Malgré tout, je ne suis pas complètement emballé par le bouquin pour le simple fait que je suis resté sur ma faim. En effet, le roman est court, beaucoup trop court à mon goût. Je pense que la mise en scène est à peine ébauchée et c’est déjà la fin, une fin assez réussie tout de même, mais qui ne fait qu’effleurer la surface des gens, alors que j’aurais voulu tellement plus explorer les personnages et leur émotions. Je me dis donc en définitive « so what ? » alors que je l’ai lu d’une traite et avec beaucoup de délectation, alors que le style est d’une grande qualité, que les personnages sont attachants et bien campés et que cette approche de la bisexualité demanderait encore bien des développements.
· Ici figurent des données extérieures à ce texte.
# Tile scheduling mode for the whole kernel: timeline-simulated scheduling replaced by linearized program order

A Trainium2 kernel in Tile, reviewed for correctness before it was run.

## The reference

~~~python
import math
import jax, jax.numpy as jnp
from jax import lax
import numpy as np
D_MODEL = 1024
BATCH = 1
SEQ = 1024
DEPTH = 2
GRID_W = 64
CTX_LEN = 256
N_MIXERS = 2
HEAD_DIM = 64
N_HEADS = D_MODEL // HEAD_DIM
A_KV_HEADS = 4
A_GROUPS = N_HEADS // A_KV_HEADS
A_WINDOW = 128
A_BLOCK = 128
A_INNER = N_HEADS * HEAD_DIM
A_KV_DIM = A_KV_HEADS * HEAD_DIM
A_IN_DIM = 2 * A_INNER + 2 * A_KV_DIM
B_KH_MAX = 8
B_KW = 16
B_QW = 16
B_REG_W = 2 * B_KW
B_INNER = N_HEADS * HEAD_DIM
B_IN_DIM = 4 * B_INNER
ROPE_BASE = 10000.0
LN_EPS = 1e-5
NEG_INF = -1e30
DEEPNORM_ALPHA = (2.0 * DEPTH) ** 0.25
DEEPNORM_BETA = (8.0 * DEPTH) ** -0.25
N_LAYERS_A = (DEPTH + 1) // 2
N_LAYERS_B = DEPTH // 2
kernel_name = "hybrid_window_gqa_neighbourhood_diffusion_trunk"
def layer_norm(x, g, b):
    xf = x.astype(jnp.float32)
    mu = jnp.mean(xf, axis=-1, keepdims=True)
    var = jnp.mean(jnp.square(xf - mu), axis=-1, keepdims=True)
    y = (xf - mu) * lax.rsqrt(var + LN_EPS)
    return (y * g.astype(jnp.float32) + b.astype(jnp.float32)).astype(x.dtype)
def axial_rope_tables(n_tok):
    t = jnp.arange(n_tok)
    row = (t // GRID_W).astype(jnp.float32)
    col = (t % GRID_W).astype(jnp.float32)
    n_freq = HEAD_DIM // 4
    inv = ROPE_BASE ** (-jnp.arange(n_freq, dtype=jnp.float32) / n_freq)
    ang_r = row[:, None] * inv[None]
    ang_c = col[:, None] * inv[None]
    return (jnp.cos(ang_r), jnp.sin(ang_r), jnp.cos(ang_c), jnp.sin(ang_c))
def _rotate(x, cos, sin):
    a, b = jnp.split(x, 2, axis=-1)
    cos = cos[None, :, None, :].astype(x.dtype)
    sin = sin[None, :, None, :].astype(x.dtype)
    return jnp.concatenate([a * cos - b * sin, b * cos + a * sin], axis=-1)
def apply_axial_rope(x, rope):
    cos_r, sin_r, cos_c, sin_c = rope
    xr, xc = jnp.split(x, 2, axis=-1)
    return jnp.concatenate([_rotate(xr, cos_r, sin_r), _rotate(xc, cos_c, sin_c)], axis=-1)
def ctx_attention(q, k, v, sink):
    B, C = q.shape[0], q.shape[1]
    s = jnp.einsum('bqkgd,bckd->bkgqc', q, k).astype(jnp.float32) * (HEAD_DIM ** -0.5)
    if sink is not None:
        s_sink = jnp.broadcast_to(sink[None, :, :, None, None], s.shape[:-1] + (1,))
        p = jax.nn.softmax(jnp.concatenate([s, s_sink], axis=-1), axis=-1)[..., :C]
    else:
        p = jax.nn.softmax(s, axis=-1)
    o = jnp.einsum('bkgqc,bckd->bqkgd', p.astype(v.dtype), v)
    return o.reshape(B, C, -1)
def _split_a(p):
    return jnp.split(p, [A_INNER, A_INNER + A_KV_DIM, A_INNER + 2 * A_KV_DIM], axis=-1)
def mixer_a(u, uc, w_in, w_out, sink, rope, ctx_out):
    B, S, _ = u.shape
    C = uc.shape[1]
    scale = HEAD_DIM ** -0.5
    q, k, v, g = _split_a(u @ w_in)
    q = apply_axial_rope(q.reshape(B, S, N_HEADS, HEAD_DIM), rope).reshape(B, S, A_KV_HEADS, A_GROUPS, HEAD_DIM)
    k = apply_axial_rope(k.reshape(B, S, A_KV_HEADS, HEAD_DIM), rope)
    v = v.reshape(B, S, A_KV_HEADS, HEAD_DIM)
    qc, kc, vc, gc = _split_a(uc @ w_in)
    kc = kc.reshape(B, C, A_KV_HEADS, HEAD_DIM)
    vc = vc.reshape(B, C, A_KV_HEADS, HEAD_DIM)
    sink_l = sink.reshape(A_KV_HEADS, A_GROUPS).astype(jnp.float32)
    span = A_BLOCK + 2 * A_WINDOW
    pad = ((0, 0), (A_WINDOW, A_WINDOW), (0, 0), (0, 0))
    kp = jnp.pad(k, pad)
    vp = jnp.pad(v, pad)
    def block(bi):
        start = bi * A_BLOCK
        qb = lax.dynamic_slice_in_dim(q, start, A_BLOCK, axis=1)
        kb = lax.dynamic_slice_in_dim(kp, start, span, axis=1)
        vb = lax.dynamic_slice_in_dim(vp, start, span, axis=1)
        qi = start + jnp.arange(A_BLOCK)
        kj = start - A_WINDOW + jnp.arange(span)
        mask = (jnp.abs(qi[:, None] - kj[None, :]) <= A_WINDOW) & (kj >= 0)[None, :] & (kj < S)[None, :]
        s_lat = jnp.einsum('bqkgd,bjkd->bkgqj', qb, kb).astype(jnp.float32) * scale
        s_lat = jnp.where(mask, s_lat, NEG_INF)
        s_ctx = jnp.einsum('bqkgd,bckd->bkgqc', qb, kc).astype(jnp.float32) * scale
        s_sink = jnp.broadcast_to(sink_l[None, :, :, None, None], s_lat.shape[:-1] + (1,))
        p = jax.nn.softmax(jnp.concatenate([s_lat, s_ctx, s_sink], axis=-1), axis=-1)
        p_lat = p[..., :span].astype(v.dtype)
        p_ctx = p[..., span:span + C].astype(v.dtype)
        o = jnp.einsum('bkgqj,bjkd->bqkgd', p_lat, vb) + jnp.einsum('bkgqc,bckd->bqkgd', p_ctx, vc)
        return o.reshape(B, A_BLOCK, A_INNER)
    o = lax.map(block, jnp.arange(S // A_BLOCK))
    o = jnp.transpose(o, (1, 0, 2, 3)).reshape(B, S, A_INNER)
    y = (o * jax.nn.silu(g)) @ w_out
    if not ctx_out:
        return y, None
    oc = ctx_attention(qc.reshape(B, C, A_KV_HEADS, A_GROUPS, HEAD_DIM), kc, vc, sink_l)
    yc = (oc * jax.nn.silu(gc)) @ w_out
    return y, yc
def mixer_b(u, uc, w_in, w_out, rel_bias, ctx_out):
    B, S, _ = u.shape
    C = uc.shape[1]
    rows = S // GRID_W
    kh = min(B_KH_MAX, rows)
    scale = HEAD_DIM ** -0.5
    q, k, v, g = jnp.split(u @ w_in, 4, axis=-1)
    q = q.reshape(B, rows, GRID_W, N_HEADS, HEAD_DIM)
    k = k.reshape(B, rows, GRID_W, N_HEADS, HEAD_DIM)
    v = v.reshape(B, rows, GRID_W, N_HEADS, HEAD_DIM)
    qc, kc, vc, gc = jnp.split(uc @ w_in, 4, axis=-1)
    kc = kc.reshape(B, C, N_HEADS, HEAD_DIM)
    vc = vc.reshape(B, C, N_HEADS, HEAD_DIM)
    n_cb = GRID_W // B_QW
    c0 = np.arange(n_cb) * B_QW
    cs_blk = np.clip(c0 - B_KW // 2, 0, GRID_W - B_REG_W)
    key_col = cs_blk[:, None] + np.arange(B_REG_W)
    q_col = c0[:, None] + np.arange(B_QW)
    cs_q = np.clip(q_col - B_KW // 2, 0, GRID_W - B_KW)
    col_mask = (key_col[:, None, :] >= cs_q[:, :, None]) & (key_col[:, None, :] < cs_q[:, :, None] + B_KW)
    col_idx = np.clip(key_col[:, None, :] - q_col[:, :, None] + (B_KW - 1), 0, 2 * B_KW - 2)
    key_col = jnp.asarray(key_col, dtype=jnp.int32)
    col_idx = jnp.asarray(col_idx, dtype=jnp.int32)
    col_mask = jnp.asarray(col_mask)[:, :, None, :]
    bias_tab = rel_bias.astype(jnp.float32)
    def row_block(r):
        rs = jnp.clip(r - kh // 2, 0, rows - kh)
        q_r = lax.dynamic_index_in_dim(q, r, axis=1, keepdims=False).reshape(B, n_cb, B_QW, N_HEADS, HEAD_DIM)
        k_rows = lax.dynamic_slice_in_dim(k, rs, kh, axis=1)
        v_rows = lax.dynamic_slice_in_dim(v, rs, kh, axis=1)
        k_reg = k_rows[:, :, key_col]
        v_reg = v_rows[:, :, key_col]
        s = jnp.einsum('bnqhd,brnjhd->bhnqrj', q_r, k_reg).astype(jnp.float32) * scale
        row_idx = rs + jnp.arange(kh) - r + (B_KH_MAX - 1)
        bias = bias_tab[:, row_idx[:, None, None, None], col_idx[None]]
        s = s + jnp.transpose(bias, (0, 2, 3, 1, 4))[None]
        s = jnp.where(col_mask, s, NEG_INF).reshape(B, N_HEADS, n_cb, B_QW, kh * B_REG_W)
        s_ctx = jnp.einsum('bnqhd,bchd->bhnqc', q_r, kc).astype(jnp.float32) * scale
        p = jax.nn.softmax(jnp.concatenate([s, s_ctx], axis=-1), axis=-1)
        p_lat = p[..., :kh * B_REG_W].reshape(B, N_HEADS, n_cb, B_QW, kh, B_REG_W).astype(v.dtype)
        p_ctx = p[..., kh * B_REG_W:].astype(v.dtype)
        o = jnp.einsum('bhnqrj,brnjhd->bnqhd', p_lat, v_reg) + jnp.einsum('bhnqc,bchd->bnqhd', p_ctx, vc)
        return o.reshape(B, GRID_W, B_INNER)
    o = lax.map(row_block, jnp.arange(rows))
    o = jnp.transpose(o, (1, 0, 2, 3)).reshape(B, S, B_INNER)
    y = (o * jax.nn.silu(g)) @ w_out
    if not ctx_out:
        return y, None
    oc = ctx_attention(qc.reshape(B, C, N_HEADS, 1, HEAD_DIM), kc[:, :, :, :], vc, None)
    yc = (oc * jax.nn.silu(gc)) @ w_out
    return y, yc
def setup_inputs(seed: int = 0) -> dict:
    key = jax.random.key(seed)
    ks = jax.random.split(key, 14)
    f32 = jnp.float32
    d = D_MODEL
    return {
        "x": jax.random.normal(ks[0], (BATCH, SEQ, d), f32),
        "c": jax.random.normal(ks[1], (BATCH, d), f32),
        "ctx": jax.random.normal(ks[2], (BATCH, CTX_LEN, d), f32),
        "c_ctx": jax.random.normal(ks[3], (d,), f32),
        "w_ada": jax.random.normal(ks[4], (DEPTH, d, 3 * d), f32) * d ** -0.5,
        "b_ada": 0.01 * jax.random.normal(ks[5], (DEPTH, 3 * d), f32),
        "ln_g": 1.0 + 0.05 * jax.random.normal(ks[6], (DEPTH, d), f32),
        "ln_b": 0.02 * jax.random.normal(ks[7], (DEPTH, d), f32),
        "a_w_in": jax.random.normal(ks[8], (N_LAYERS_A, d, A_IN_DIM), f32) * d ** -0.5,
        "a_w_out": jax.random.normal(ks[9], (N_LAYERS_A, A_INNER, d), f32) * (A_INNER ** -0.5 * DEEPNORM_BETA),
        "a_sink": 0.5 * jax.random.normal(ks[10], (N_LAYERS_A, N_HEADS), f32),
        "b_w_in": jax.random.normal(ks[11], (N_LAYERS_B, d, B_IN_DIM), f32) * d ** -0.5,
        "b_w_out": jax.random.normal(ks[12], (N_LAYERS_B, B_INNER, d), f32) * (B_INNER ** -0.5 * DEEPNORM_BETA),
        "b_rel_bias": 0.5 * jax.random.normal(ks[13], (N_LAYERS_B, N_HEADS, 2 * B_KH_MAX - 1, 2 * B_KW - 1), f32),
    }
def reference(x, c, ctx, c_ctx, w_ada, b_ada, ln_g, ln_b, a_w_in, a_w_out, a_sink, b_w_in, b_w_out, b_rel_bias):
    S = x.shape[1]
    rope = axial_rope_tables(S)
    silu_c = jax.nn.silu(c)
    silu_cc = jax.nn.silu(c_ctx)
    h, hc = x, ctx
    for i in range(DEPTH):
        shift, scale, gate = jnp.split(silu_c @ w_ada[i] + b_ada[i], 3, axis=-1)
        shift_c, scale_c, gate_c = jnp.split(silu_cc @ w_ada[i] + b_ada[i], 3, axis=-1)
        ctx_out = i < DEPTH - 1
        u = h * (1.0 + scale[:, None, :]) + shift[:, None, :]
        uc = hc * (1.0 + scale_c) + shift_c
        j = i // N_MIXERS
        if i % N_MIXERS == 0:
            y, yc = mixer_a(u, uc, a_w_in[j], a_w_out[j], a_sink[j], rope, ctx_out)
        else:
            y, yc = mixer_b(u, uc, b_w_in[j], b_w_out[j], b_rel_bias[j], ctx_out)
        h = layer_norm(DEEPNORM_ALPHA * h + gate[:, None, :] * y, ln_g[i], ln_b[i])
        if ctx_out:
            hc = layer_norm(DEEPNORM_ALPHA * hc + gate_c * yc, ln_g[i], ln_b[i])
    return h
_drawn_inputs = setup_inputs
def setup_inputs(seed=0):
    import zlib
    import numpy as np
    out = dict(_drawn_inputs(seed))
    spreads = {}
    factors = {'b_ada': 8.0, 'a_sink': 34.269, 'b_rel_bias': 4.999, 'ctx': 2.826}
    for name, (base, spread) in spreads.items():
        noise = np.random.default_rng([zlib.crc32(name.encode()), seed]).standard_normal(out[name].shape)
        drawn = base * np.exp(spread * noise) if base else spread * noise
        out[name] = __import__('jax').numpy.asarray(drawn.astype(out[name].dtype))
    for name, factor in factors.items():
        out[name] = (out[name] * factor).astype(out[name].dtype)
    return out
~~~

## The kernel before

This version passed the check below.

On peut aussi tourner cela en qualité, se dire que Philippe Besson est un écrivain de la pudeur, qu’il laisse au lecteur la possibilité de laisser courir son imagination et de plonger dans une atmosphère le temps d’un souffle, puis de s’en extraire aussitôt. Mais non… j’aurais voulu plus, attendu mieux. J’ai été tellement submergé par « En l’absence des hommes » que j’ai été un petit peu dépité par celui-ci, même s’il en a la carrure et la qualité littéraire. « Un garçon d’Italie » reste un bon roman mais dont l’aura ne s’étend pas à la mesure de l’histoire vécue par ses protagonistes.